Inside these wrapper functions the global variable `sfcontext' will be 
set to a vlue indicating the circumstances under which the shell
function was called. It can have any of the following values:

  - SFC_DIRECT:   the function was invoked directly by the user
  - SFC_SIGNAL:   the function was invoked as a signal handler
  - SFC_HOOK:     the function was automatically invoked as one of the
                  special functions known by the shell (like `chpwd')
  - SFC_WIDGET:   the function was called from the zsh line editor as a
                  user-defined widget
  - SFC_COMPLETE: the function was called from the completion code
                  (e.g. with `compctl -K func')

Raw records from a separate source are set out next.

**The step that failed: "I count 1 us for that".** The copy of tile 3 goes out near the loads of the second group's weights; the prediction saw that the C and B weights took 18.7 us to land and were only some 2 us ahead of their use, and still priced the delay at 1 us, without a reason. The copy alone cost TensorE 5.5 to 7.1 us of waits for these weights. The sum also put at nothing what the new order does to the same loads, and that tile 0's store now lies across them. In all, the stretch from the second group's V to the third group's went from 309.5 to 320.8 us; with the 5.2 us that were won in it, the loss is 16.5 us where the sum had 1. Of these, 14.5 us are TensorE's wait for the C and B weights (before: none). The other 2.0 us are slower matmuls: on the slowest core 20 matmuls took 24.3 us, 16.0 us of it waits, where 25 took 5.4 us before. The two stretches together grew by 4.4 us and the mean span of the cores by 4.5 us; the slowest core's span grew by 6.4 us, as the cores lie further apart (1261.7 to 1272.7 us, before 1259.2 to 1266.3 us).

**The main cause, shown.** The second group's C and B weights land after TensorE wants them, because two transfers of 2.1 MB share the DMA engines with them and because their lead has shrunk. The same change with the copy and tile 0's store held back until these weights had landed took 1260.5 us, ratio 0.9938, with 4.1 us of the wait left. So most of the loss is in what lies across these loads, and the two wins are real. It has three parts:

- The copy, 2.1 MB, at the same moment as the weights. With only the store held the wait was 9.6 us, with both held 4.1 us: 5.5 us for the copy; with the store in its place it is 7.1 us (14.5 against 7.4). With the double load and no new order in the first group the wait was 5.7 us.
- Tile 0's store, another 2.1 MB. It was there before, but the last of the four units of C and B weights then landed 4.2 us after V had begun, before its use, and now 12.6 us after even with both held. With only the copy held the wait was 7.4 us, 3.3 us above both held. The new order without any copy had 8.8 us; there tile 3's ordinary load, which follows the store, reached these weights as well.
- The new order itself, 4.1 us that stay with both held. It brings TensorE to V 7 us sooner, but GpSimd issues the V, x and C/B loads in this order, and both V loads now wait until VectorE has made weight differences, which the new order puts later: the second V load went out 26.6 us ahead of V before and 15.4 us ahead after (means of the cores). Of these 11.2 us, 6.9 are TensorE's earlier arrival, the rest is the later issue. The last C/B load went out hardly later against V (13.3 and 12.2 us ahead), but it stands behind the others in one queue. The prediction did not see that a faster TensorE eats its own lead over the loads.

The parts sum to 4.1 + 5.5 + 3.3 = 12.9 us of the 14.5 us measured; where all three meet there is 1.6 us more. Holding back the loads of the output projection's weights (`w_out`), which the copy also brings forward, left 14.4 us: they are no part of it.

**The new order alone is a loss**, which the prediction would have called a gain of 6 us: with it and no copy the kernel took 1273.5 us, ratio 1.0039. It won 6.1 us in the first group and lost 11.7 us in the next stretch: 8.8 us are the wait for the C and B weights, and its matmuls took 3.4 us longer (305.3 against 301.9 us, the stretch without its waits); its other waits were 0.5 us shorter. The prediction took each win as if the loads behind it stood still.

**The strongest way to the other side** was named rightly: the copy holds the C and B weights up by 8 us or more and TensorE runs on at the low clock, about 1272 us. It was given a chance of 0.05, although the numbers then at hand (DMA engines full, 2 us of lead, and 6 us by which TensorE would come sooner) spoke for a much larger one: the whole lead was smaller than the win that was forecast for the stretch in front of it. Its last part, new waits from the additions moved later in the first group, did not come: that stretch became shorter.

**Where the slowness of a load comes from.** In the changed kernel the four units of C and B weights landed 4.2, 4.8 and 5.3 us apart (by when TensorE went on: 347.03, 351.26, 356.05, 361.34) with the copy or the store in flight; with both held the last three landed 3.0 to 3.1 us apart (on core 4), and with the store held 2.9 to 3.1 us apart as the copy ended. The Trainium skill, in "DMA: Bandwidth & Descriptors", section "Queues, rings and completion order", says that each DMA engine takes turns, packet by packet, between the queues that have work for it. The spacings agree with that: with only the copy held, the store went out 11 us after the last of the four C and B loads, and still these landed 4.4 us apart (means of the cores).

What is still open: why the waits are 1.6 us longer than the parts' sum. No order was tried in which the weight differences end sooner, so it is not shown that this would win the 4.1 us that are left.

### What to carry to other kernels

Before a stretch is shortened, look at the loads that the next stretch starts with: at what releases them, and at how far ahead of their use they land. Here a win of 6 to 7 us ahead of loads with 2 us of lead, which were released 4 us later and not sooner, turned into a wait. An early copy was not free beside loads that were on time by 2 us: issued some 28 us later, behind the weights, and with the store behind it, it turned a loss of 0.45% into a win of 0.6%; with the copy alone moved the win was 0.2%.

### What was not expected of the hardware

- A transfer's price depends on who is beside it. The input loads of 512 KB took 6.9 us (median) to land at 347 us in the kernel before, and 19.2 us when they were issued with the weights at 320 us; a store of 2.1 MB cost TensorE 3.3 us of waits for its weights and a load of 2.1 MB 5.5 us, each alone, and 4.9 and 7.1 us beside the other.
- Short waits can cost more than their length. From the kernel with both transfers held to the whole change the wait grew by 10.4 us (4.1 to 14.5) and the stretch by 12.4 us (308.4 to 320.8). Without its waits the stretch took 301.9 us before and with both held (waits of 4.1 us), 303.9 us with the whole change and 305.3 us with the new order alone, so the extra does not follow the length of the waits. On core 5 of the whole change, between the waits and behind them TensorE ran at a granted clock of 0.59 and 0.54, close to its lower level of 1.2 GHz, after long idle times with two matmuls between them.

If a module invokes a shell function (e.g. as a hook function), the
value of this variable should only be changed temporarily and restored
to its previous value after the shell function has finished.

There is a problem when the user tries to unload a module that has
defined wrappers from a shell function. In this case the module can't
be unloaded immediately since the wrapper function is still on the
call stack. The zsh code delays unloading modules until all wrappers
from them have finished. To hide this from the user, the module's
cleanup function is run immediatly so that all builtins, condition
codes, and wrapper function defined by the module are
de-registered. But if there is some module-global state that has to be 
finalized (e.g. some memory that has to be freed) and that is used by
the wrapper functions finalizing this data in the cleanup function
won't work.
This is why ther are two functions each for the initialization and
finalization of modules. The `boot'- and `cleanup'-functions are run
whenever the user calls `zmodload' or `zmodload -u' and should only
register or de-register the module's interface that is visible to the
user. Anything else should be done in the `setup'- and
`finish'-functions. Otherwise modules that other modules depend upon
may destroy their state too early and wrapper functions in the latter
modules may stop working since the state they use is already destroyed.

Documentation
-------------

* Edit only the .yo files.  All other formats (man pages, TeXinfo, HTML,
  etc.) are automatically generated from the yodl source.

* Always use the correct markup.  em() is used for emphasis, and bf()
  for citations.  tt() marks text that is literal input to or output
  from the shell.  var() marks metasyntactic variables.

* In addition to appropriate markup, always use quotes (`') where
  appropriate.  Specifically, use quotes to mark text that is not a part
  of the actual text of the documentation (i.e., that it is being quoted).
  In principle, all combinations of quotes and markup are possible,
  because the purposes of the two devices are completely orthogonal.
  For example,

      Type `tt(xyzzy)' to let zsh know you have played tt(advent).
      Saying `plugh' aloud doesn't have much effect, however.

  In this case, "zsh" is normal text (a name), "advent" is a command name
  ocurring in the main text, "plugh" is a normal word that is being quoted
  (it's the user that says `plugh', not the documentation), and "xyzzy"
  is some text to be typed literally that is being quoted.